High tundra - rock, ice, sky


Here we go again and as always, wherever you are, Leslie, you’re with me – through the endless Texas plains, the edge of New Mexico and over Raton Pass, into the Colorado flatlands, the foothills of the Rockies, stopping in Fort Collins - the city of my dreams, past the Snowy Mountains, into Wyoming’s high desert, and finally the Wind River Mountains and all along the way, Hello Kitty sticker (surrogate Leslie) reminding me, “The speed limit is…” and “Don’t you want to…” and "uhh..." and of course, "Hello."
David and Leslie, near Hue
Last night we were lying in bed talking, cutting up, laughing and laughing about I don’t remember what – like so many other nights... and then sweet mornings. These are the days. It’s been more than two months since the hail storm that turned things upside down for us. Except you and I never got turned upside down – together and these really are the days.
Sweet afternoons.
When I think of you my heart is full, all the love, the joy, the respect, all the fulfillment, all the everything.

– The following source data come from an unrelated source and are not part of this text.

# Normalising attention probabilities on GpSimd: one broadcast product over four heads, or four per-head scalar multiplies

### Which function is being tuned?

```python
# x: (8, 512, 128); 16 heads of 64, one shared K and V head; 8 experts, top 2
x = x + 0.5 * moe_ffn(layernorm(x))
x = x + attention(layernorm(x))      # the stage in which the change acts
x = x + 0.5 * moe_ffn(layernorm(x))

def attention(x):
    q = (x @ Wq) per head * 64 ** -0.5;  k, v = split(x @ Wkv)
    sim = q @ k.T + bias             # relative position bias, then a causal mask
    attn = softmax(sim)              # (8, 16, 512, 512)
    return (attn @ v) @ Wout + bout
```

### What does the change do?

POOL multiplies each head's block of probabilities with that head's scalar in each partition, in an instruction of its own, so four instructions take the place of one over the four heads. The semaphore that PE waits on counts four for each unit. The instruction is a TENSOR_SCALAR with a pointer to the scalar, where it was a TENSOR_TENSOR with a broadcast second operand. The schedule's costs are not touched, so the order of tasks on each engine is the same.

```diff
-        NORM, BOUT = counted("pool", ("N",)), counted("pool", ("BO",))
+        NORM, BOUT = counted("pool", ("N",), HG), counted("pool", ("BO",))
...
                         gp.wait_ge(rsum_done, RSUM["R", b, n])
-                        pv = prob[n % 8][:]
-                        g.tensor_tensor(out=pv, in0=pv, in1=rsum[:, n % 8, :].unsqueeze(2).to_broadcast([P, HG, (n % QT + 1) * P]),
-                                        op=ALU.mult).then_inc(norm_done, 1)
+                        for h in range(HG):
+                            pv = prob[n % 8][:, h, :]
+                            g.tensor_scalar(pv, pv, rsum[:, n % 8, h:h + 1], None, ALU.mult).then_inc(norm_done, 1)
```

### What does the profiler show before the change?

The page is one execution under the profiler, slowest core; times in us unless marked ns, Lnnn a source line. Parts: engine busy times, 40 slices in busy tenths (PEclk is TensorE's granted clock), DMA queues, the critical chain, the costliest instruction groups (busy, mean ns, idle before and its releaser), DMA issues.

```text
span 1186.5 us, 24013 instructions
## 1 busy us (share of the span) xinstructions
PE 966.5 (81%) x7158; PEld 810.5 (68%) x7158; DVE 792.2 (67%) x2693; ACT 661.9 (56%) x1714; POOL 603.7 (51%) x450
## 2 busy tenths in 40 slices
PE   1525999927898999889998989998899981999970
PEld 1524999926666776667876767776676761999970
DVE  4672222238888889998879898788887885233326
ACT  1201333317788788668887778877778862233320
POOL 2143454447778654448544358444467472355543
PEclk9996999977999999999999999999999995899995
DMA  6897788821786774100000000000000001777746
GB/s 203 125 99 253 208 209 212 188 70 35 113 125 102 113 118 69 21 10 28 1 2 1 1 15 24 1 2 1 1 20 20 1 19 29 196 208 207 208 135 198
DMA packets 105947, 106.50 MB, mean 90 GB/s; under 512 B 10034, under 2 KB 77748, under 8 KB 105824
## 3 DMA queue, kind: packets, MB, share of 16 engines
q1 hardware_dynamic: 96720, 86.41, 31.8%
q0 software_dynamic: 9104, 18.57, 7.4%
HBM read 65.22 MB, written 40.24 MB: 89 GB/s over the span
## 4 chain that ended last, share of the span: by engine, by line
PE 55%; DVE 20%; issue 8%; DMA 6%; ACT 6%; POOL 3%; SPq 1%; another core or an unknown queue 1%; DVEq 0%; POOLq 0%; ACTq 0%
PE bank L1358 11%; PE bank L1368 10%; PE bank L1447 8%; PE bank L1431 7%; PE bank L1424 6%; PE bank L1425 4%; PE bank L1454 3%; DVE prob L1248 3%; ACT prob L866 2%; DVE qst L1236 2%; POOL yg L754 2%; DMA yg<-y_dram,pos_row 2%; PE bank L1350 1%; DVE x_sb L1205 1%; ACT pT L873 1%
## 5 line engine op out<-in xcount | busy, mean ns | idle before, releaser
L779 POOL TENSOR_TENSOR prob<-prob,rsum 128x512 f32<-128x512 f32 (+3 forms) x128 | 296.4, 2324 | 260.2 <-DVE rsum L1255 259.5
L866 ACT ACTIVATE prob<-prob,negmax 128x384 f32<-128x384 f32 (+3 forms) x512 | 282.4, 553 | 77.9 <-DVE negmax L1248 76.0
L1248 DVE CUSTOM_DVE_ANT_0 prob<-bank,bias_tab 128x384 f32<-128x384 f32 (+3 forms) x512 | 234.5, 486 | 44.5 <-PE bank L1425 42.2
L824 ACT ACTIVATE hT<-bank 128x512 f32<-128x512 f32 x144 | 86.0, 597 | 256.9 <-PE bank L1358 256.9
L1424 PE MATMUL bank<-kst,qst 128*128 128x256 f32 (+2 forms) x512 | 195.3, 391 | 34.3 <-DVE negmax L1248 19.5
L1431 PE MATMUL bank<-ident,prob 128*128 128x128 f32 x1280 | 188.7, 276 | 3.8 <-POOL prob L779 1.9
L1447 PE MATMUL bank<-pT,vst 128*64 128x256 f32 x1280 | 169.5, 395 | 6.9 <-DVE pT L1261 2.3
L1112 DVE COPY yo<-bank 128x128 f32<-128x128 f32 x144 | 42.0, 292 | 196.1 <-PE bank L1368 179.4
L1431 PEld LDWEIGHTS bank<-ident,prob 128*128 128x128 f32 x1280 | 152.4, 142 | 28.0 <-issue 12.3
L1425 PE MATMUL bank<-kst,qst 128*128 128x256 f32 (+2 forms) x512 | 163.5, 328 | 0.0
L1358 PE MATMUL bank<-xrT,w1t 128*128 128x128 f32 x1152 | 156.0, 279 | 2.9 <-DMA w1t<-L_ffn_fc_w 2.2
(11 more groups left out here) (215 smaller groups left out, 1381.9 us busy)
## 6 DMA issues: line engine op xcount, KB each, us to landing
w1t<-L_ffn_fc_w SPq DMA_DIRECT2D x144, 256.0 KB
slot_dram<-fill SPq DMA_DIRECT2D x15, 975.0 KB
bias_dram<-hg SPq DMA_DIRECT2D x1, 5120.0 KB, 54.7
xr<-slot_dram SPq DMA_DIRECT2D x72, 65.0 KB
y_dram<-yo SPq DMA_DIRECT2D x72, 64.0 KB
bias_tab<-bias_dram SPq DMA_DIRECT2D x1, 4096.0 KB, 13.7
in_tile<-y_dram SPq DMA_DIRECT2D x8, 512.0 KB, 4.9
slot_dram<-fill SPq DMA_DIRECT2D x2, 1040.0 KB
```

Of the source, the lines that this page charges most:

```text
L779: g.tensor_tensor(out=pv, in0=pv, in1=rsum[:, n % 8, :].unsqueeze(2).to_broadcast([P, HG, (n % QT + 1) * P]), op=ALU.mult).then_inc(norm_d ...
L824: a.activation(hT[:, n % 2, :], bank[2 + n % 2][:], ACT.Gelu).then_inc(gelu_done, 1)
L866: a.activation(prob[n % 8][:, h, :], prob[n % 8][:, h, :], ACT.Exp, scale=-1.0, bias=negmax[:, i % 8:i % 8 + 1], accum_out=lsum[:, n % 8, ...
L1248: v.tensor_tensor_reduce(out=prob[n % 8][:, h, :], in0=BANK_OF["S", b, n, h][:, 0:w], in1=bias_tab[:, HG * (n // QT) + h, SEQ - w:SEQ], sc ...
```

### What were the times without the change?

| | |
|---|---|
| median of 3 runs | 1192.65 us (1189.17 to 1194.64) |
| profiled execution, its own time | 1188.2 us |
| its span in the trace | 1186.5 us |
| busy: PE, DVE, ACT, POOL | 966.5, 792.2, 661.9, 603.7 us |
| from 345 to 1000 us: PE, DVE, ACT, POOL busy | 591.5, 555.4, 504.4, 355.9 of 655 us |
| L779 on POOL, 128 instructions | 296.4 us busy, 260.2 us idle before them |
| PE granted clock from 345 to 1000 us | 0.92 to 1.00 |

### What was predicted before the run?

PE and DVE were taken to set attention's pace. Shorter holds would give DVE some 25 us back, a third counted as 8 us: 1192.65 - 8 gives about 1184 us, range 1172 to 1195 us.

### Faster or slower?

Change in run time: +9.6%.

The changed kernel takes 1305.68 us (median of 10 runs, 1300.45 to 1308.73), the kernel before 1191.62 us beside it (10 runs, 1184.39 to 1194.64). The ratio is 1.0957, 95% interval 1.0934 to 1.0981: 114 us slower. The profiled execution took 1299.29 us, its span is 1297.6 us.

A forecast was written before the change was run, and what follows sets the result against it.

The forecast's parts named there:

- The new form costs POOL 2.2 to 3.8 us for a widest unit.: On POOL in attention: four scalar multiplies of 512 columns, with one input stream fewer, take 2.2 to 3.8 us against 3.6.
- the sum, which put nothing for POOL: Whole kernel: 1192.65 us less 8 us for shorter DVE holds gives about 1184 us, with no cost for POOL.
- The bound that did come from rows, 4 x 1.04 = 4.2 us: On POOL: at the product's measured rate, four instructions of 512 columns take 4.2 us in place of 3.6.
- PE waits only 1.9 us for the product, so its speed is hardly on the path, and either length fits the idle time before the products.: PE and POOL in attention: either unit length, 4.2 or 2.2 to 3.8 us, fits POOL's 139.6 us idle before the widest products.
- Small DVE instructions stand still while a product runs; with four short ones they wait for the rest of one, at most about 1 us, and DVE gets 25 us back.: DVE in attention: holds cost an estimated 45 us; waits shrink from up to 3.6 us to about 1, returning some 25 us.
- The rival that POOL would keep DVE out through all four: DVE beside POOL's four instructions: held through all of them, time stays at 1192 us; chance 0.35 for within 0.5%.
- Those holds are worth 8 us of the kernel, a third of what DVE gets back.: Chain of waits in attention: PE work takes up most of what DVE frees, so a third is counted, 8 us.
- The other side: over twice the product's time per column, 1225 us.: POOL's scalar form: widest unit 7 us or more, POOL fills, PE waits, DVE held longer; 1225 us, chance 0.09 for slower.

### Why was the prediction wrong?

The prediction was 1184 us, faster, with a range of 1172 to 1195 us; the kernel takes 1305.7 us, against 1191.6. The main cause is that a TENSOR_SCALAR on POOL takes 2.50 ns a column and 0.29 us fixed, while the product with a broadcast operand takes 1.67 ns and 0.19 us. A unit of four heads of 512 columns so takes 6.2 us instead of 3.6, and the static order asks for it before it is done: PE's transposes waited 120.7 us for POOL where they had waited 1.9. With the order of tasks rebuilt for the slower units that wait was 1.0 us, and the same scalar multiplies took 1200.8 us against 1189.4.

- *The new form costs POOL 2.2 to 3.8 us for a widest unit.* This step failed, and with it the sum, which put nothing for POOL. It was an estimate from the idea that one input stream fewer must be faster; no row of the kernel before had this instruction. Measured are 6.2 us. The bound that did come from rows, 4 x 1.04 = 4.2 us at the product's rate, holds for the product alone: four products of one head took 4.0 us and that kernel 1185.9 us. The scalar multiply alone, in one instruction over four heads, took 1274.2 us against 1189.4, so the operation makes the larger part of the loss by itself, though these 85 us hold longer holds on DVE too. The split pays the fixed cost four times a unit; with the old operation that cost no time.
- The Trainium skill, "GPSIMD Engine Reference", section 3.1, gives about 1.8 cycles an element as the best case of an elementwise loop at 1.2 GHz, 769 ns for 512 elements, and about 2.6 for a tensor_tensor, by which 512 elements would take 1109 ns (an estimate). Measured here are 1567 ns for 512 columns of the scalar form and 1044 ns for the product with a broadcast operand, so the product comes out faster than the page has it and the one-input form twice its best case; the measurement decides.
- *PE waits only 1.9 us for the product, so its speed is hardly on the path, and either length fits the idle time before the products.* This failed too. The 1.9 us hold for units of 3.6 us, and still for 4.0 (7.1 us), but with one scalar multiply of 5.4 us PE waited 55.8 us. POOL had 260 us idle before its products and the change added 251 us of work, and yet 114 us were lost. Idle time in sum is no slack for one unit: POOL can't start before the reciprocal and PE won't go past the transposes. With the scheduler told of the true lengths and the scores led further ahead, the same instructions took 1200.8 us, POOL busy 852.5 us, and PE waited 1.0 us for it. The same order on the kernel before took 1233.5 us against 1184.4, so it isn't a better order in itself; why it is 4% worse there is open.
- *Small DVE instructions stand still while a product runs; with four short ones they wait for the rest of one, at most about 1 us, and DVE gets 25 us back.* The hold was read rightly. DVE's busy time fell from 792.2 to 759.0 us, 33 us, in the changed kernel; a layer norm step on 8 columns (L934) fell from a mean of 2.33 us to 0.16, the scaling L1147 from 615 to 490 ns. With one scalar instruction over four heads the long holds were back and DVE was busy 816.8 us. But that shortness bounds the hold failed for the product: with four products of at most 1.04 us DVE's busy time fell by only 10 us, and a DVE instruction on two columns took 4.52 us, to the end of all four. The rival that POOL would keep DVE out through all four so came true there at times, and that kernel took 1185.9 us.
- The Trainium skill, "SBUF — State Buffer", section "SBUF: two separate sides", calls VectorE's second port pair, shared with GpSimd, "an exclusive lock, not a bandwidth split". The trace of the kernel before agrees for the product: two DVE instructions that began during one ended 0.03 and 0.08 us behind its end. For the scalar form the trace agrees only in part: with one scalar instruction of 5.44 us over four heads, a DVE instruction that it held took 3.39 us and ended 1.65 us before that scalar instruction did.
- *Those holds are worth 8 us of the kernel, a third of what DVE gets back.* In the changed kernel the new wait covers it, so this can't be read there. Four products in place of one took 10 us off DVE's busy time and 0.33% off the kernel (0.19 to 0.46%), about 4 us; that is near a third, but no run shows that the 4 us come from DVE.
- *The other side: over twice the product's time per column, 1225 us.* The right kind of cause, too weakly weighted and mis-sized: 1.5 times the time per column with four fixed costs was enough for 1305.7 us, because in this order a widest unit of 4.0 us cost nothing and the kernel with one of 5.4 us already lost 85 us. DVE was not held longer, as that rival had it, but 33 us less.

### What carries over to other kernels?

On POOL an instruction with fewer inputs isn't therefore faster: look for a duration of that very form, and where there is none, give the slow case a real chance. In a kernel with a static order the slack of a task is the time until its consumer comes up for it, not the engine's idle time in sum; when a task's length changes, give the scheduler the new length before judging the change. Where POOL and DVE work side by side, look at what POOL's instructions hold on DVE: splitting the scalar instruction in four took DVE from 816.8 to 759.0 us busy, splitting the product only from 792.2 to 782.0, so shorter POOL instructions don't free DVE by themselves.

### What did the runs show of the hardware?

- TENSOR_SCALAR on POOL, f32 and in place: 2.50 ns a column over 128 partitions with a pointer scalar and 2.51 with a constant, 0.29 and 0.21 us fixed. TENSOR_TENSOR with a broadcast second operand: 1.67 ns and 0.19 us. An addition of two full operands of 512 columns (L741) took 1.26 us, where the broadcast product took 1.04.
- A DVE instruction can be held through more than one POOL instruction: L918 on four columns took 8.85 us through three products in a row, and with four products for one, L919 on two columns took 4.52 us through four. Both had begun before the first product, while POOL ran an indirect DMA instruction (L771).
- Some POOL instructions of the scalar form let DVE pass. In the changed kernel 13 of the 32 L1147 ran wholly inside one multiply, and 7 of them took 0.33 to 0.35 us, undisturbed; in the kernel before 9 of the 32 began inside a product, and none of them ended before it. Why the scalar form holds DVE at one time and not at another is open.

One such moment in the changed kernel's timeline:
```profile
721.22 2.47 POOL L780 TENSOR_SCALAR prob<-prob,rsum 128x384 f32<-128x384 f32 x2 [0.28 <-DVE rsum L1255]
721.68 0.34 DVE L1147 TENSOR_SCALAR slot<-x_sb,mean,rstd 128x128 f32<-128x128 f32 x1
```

From Hue 2011/2012: After a banana pancake breakfast (with honey and yogurt) and not forgetting a glass of very strong cafe sua and a few minutes later splitting an omelet/baguette sandwich, we took a riverboat cruise for 100,000VND (Leslie's bargaining acumen) to Thien Mu Pagoda, 45 minutes up the perfume river. This where the monk Thich Quang Duc lived before he went to Saigon in 1966 to immolate himself in protest against the VN government and the war. The pagoda and grounds were quietly beautiful –understated and mossy with just a few people around and a view from the grounds across the wide river, past the plains, to these mist-covered mountains where we fought and bled, where so many from every side fought and bled and died, aching for life – me for a beautiful dark-haired girl whose photo was so washed out from the water that only the shadow of her left eye was left and now, 45 years later, looking across the room from where I write she's sitting on the bed, the love of my life, beautiful, her hair white now and here we are in Hue and I look out through the glass-paned doors toward palm trees and mossy buildings - it's misting in Hue.
I’ve loved you a long time.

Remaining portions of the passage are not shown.